The national supervisory commission is an anti-graft institution with Chinese characteristics, while the draft supervision law is an anti-graft legislation in nature, Zhang said. "With the new law, the country will pool supervisory powers that used to be divided, and form a centralized, unified and efficient state supervisory system," said Prof. Ma Huaide, vice president of the China University of Political Science and Law.

Pilot Projects Successful

Although the legal and institutional building of this new system is still going on nationally, pilot projects tested at the local level have achieved notable progress.

Since November last year, pilot reforms of the supervisory system in Beijing, Shanxi and Zhejiang have been expanded nationwide.

Sharing offices and staff with Party disciplinary inspectors, the newly founded supervisory commissions incorporate existing supervisory, corruption prevention and control agencies within governments and procuratorates.

At the recently concluded annual legislative sessions of provincial-level people's congresses, all directors of provincial-level supervisory commissions were elected.

The first significant change after the establishment of supervisory commissions is an increase in the number of state functionaries under effective surveillance. New commissions place civil servants, staff of judicial agencies, executives of state-owned enterprises, senior staff of public institutions and mass organizations under one supervisory network.
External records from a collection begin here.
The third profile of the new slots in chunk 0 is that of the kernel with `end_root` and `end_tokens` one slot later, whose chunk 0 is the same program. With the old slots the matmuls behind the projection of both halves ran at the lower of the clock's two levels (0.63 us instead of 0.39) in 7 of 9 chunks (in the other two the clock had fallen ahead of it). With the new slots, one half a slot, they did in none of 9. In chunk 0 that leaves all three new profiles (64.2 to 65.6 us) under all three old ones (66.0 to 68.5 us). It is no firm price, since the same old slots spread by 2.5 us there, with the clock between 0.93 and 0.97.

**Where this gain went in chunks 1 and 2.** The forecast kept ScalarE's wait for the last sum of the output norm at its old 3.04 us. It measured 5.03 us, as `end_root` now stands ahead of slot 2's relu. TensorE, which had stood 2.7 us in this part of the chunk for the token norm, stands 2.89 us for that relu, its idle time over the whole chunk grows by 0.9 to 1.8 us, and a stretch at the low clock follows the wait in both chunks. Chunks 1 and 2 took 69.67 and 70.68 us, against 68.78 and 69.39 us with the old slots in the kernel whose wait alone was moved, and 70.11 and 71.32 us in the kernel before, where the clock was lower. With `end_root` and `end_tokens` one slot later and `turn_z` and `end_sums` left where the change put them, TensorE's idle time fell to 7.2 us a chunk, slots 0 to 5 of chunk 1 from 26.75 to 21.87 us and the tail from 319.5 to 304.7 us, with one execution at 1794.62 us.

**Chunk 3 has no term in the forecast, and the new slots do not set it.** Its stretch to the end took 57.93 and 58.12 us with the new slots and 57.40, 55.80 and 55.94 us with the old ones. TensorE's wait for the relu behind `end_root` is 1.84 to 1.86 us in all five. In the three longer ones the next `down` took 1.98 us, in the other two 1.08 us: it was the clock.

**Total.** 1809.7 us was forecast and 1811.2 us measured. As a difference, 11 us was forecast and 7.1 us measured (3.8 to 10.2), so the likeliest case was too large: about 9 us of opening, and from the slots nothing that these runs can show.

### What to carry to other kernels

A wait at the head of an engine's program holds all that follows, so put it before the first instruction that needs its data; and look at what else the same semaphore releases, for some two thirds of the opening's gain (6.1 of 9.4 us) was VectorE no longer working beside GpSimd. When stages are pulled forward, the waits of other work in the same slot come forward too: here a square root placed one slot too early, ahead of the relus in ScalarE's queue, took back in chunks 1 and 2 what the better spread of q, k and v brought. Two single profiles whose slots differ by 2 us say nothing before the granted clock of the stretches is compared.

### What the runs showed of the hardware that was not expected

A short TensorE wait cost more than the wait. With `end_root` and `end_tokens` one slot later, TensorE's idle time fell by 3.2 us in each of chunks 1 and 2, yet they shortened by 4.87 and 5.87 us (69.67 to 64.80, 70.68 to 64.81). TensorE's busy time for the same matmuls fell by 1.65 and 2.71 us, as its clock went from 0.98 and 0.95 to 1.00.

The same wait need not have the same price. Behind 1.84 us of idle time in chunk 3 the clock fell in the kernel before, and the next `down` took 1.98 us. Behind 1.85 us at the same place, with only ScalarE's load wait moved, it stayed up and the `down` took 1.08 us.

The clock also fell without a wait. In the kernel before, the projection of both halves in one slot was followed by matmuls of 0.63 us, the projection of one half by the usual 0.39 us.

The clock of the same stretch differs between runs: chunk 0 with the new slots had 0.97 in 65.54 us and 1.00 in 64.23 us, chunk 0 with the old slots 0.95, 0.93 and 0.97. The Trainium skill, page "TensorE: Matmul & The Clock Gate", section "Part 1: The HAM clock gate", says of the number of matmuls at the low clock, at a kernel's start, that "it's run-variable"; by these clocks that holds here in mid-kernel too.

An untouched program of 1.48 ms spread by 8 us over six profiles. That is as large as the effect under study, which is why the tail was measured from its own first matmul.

In Beijing, one of the three localities that started the reform first, the total number of officials under supervision increased from 210,000 before the reform to 997,000 as of December last year, said Zhang Shuofu, head of the city's supervisory commission.
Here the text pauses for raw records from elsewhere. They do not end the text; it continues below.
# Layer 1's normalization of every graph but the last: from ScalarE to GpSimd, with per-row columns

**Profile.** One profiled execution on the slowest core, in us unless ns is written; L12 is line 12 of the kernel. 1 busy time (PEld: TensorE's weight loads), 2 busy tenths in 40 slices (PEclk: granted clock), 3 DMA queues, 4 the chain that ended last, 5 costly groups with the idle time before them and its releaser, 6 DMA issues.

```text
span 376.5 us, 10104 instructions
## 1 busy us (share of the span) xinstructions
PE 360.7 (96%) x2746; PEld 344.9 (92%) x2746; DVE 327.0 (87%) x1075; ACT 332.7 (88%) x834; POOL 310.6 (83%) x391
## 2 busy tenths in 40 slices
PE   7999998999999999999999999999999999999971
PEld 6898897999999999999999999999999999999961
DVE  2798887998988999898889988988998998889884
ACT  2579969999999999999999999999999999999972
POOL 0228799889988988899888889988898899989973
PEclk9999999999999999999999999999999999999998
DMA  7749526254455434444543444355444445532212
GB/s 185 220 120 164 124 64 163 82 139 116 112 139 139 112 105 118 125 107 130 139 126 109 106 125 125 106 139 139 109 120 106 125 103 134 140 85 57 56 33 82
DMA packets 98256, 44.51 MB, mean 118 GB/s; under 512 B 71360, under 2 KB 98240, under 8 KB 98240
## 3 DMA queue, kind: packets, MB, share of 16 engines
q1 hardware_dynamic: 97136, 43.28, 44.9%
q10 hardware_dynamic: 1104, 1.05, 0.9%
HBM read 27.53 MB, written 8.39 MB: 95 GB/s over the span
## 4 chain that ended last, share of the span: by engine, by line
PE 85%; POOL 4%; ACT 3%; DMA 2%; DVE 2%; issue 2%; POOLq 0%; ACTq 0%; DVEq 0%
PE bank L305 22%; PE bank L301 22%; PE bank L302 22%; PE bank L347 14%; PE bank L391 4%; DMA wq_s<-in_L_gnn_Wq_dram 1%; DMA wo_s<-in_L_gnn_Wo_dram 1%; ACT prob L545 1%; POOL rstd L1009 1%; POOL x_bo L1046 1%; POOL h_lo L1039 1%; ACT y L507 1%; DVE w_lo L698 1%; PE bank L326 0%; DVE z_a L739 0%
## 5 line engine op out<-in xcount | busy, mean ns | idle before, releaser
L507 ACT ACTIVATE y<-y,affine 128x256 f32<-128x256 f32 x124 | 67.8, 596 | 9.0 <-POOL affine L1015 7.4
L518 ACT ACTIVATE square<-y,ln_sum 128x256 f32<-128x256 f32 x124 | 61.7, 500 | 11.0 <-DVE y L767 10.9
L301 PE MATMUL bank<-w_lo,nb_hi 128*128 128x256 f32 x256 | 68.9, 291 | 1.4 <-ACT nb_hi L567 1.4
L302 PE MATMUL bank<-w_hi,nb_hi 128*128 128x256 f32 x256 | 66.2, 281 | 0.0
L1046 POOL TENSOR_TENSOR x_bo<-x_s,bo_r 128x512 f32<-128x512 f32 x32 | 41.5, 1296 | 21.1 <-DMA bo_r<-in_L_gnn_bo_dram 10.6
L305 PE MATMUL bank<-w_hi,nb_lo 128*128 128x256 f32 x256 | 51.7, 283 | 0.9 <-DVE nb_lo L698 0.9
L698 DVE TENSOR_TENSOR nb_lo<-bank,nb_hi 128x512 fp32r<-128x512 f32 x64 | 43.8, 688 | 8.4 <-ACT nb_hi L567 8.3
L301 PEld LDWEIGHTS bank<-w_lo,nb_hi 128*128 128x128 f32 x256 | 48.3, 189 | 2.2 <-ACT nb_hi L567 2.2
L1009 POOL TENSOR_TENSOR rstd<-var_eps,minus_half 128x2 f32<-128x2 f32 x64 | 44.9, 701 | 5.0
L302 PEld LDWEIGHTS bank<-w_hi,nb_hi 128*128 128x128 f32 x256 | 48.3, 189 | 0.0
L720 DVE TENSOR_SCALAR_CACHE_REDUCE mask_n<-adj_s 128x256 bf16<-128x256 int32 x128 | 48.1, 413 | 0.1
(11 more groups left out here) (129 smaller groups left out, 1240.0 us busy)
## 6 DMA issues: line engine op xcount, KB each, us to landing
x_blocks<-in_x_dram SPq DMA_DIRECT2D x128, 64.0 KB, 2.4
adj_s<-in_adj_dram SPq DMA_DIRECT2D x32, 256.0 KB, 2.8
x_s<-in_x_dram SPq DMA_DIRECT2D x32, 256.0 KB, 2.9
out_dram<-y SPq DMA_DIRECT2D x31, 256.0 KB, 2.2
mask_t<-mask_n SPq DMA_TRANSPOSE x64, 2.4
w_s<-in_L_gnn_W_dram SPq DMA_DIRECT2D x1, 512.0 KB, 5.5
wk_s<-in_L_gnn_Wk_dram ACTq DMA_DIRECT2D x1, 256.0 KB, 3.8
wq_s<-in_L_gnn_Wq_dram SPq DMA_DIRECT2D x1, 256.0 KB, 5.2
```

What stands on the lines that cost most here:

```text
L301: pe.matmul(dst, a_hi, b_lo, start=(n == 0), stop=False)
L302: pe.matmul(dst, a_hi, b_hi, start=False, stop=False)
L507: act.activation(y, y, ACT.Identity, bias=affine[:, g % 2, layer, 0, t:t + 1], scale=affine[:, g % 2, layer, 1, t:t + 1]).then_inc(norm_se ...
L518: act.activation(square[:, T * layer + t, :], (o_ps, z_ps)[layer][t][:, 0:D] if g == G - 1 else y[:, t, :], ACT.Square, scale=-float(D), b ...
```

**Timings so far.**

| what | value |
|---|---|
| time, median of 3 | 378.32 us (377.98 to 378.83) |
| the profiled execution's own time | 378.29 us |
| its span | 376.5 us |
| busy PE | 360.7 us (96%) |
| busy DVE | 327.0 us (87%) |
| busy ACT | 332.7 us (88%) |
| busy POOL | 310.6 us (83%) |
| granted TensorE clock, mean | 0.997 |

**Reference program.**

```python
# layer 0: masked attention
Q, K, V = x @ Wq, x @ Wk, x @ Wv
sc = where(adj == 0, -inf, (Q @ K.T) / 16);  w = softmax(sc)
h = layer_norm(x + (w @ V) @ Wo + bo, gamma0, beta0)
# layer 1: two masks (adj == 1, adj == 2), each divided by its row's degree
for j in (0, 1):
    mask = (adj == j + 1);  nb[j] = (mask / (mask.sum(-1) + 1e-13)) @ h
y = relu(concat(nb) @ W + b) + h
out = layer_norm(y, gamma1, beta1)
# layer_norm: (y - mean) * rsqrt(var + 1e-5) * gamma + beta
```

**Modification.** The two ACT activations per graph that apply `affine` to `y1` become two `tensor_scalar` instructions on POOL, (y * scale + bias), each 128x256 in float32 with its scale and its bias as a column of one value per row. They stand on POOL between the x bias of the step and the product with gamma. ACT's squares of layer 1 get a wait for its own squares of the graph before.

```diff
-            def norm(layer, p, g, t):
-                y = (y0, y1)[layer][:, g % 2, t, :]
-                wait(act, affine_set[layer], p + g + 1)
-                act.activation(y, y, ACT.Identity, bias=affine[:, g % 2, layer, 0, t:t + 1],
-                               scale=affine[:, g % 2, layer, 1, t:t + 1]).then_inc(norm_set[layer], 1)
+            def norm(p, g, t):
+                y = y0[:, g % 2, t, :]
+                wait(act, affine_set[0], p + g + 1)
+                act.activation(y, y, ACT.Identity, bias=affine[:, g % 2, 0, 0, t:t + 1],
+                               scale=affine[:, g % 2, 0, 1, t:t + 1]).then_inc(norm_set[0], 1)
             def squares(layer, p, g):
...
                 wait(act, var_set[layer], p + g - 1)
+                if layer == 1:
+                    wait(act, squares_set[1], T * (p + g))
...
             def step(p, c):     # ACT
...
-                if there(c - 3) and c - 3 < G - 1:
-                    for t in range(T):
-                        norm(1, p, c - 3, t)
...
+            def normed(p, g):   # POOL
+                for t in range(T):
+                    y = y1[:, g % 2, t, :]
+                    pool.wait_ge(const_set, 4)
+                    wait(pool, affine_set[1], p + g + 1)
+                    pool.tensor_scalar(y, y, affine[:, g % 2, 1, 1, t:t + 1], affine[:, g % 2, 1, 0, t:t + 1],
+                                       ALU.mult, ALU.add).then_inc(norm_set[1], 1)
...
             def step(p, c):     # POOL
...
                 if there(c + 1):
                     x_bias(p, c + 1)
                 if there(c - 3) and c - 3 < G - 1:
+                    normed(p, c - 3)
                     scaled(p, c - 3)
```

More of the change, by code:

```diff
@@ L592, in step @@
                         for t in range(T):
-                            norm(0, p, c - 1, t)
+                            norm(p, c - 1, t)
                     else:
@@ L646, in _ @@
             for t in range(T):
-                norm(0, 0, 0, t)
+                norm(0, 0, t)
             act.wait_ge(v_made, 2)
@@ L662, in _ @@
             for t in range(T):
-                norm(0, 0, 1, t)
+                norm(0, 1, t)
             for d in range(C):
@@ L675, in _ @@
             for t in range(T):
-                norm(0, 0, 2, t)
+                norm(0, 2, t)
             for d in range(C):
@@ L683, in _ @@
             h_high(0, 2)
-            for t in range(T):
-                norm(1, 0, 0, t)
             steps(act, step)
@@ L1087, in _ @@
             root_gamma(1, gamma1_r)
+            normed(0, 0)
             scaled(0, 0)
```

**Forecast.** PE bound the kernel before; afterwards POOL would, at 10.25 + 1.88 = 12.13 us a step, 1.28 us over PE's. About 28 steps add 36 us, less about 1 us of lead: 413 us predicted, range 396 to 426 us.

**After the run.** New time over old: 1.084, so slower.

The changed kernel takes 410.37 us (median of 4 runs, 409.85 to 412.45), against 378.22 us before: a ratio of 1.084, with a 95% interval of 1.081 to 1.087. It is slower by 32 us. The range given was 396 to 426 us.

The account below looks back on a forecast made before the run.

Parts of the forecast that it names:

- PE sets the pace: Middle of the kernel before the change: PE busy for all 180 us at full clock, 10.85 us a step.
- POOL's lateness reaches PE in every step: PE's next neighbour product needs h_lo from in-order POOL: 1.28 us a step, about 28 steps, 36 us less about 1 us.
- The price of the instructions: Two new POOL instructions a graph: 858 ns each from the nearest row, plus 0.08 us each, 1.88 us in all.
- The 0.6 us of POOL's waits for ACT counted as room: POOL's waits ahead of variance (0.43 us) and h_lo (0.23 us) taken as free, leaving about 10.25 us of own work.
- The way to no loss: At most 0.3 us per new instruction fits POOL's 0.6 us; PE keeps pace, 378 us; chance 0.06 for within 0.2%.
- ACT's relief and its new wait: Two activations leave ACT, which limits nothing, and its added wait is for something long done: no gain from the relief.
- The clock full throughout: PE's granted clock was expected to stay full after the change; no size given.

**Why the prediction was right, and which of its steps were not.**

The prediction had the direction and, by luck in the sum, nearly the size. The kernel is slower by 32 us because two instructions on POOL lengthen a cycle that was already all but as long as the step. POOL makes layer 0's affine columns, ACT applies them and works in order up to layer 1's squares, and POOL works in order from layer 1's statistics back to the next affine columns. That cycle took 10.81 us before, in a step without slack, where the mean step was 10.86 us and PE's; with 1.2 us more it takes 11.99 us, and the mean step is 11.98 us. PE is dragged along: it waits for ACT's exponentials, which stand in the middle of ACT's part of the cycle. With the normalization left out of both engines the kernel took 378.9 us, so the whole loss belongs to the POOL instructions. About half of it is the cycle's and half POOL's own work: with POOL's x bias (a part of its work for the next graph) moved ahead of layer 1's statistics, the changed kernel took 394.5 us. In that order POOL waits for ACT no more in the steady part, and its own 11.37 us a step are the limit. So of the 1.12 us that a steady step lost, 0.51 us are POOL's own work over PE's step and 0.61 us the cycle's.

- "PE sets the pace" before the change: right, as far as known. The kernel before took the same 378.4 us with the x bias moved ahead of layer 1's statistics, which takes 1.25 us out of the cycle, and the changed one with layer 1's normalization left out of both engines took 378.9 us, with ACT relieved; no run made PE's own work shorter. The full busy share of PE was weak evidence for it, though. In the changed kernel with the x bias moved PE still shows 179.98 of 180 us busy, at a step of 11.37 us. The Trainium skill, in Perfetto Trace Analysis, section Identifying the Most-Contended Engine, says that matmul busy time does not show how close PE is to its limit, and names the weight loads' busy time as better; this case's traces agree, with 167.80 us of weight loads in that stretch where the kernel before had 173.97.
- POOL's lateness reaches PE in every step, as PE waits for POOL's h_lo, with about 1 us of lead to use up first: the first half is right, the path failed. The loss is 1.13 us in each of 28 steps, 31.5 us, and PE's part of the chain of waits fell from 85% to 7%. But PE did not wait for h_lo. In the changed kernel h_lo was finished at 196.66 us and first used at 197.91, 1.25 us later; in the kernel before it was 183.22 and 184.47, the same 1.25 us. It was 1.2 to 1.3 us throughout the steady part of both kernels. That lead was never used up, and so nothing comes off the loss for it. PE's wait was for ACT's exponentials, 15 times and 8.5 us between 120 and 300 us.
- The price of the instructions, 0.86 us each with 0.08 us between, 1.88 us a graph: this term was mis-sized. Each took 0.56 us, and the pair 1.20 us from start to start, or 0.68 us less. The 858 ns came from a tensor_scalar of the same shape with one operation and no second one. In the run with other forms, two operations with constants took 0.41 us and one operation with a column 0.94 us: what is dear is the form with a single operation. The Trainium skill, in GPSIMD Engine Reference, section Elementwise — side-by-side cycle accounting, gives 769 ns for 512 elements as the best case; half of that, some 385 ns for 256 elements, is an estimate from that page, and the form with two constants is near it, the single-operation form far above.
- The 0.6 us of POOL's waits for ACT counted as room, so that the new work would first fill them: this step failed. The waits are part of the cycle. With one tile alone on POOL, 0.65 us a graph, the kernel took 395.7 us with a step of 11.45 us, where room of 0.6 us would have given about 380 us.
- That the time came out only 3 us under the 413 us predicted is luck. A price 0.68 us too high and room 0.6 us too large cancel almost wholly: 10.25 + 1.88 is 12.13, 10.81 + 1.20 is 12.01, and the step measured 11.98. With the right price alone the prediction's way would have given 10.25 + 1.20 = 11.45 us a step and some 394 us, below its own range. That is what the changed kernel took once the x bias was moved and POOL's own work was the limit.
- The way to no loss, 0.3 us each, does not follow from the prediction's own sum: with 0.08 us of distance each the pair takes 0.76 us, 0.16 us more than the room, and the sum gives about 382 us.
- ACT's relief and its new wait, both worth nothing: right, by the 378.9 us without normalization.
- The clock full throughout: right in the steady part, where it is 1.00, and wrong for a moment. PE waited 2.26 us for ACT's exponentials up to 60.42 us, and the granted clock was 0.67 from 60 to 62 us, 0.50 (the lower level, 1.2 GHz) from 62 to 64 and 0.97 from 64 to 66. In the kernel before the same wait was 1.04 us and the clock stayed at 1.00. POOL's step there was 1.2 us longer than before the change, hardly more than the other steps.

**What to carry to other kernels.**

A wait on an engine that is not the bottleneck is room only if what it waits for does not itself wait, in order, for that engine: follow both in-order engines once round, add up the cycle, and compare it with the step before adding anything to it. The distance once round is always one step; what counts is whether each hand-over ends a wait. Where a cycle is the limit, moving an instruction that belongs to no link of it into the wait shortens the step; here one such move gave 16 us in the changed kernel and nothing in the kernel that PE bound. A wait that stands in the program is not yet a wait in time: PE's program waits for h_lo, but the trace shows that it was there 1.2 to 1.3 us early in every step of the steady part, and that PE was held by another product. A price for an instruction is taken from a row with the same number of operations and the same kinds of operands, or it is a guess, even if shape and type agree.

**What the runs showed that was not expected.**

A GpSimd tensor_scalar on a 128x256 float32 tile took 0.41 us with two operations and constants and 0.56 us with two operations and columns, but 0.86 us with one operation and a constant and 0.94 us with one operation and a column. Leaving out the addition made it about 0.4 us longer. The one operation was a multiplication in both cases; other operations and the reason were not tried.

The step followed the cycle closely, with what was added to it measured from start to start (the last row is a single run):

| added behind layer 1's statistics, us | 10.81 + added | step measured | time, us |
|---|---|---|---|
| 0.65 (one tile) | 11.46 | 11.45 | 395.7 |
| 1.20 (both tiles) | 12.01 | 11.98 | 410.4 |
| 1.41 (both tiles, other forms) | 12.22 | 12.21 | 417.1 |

East China's Zhejiang Province and north China's Shanxi Province, the other two pioneer provinces, reported an increase of 83.02% and 67.5% respectively.

About 18% of these officials are not members of the Communist Party of China, according to Ren Jianhua, head of the Shanxi provincial supervisory commission.

"Such an extensive network leaves no loophole and serves as a powerful deterrent against corruption," said Prof. Zhao Lei with the CPC Central Committee Party School.